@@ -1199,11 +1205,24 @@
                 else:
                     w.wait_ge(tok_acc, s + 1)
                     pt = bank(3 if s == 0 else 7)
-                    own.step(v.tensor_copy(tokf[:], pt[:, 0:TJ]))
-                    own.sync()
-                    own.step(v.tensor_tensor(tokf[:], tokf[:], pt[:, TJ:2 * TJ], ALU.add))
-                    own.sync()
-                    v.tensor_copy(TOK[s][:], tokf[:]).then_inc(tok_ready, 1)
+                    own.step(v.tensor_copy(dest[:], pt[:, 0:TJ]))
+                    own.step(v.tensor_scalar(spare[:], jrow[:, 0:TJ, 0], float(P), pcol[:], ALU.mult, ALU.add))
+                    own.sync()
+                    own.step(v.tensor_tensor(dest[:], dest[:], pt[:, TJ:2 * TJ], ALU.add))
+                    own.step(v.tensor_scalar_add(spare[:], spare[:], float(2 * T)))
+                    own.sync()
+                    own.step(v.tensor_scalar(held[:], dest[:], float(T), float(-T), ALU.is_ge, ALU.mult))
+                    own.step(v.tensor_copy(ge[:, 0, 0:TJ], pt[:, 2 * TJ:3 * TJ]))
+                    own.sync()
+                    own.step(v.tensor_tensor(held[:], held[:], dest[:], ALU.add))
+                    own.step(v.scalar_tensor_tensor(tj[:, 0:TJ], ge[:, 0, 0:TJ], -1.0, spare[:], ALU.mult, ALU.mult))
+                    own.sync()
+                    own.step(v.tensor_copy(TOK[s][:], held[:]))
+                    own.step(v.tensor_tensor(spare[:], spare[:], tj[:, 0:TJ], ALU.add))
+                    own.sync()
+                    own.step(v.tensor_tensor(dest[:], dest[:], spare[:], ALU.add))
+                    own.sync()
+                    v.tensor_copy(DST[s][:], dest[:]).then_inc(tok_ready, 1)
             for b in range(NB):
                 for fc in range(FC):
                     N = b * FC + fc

### TASK ITEM
Using the data above, extract exactly the lines from the one that holds "v.tensor_copy(TOK[s][:], tokf[:]).then_inc(tok_ready, 1)" to the one that holds "dest[:], pt[:, TJ:2 * TJ], ALU.add))", both ends included, and no others.

### OUTPUT BELOW
-                    v.tensor_copy(TOK[s][:], tokf[:]).then_inc(tok_ready, 1)
+                    own.step(v.tensor_copy(dest[:], pt[:, 0:TJ]))
+                    own.step(v.tensor_scalar(spare[:], jrow[:, 0:TJ, 0], float(P), pcol[:], ALU.mult, ALU.add))
+                    own.sync()
+                    own.step(v.tensor_tensor(dest[:], dest[:], pt[:, TJ:2 * TJ], ALU.add))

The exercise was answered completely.